Artificial intelligence will first create a corpus of ancient Slavic manuscripts
“In the days of doubt, in the days of painful thoughts about the fate of the motherland”, which are especially difficult in recent weeks, what is support and support for us? 🙂 That’s right, great and mighty. And while exchange rates and a pandemic inexorably hold mass consciousness, scientists do not stop working. About who and why will create the corpus – a unique “DBMS” of ancient Slavic manuscripts – in our news.
Collaboration of scientists of NUST “MISiS, Russian Language Institute named after V.V. Vinogradova RAN, HSE, with the support of the Commission for Work with Universities and the Scientific Community under the Diocesan Council of Moscow, has launched a large-scale project to create, using artificial intelligence and machine learning technologies, a unique base of ancient Slavic manuscripts – the corpus. The creation of the Old Slavic language corpus will give linguistic researchers and historians a powerful tool for studying all modern national Slavic languages and cultures and will become a unique key to understanding their heritage.
Housing – This is a structured database of the language, an information and reference system based on a collection of texts in a particular language in electronic form. It is a selected and specially processed (marked out) a set of texts that are used as the basis for the study of vocabulary and grammar of the language.

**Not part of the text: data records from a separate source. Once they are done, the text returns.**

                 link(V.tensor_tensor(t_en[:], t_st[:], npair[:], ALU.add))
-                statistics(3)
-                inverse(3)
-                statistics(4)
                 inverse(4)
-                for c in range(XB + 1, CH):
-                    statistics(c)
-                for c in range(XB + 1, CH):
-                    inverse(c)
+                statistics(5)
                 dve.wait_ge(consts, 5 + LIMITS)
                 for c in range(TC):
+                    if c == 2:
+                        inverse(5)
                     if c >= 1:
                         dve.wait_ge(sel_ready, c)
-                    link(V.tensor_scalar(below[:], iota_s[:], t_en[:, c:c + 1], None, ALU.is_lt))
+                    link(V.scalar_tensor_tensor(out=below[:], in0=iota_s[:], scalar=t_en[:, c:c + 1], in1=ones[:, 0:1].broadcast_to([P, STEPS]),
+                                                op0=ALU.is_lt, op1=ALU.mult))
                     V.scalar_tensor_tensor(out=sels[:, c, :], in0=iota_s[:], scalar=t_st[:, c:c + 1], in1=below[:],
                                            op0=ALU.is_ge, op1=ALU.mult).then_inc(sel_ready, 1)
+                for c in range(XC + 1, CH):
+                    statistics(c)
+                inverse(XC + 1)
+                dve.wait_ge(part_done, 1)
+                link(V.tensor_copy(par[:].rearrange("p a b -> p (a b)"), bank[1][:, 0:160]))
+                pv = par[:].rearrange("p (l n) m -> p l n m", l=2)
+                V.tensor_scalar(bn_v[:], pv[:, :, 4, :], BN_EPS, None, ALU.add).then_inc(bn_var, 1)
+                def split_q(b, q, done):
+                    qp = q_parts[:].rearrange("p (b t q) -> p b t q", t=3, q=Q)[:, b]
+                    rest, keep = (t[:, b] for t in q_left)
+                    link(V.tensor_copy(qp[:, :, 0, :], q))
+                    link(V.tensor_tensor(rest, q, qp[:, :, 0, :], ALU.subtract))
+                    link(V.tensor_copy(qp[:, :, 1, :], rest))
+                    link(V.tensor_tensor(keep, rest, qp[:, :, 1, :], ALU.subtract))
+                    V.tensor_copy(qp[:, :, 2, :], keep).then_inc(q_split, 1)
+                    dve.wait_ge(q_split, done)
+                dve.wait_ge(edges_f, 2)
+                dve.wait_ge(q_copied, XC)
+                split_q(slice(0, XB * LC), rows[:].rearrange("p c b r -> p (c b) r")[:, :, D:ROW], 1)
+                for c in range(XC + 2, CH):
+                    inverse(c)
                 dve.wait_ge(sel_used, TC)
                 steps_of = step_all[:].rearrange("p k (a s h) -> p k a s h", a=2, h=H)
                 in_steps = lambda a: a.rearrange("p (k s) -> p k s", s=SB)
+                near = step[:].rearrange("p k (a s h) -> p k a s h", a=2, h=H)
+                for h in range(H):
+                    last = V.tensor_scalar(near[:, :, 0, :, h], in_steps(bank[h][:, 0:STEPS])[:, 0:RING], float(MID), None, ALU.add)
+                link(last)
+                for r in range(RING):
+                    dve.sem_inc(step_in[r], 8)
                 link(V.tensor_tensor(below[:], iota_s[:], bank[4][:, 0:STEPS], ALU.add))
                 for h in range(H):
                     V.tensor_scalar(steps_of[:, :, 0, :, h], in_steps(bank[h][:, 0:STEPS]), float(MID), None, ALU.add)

Ancient Slavic texts are a variety of manuscript monuments of the XI – XVII centuries, the foundation of all modern national Slavic languages and cultures. The creation of the system corpus of the language is associated with laborious, delicate and painstaking work requiring the combined efforts of professionals from various fields and, according to scientists, is a task of a national nature.
Hieromonk Rodion (Larionov), Deputy Chairman of the Commission for Work with Universities and the Scientific Community at the Diocesan Council of Moscow:
“At present, there is no corpus of handwritten Slavic texts, and its creation is considered by scholars of various disciplines as an important task. The main volume of the Old Slavic – Old Russian, Bulgarian, Serbian texts of the XI – XVII centuries that have come down to us are several thousand liturgical manuscripts. Language changes from century to century. It is important for scientists to understand, firstly, why these changes occur, what they dictated, what affects their occurrence, and secondly, what these changes entailed. If we analyze and systematize with human resources the amount of data that ancient Slavic manuscripts represent, it is an astronomical work that would stretch for centuries, especially considering that there are very few professionals who are capable of doing this work. Recognition and digitization technologies for texts, machine translation and AI will allow this important work to be carried out in the foreseeable future. ”
Artificial intelligence will cover this entire gigantic array of data, systematize and create algorithms for arranging linguistic markup – the main characteristic of the corpus. It is she who distinguishes the case from a simple library.
Projects on the use of digital approaches to the analysis of cultural heritage are actively developing in European countries and are an excellent example of interdisciplinary interaction.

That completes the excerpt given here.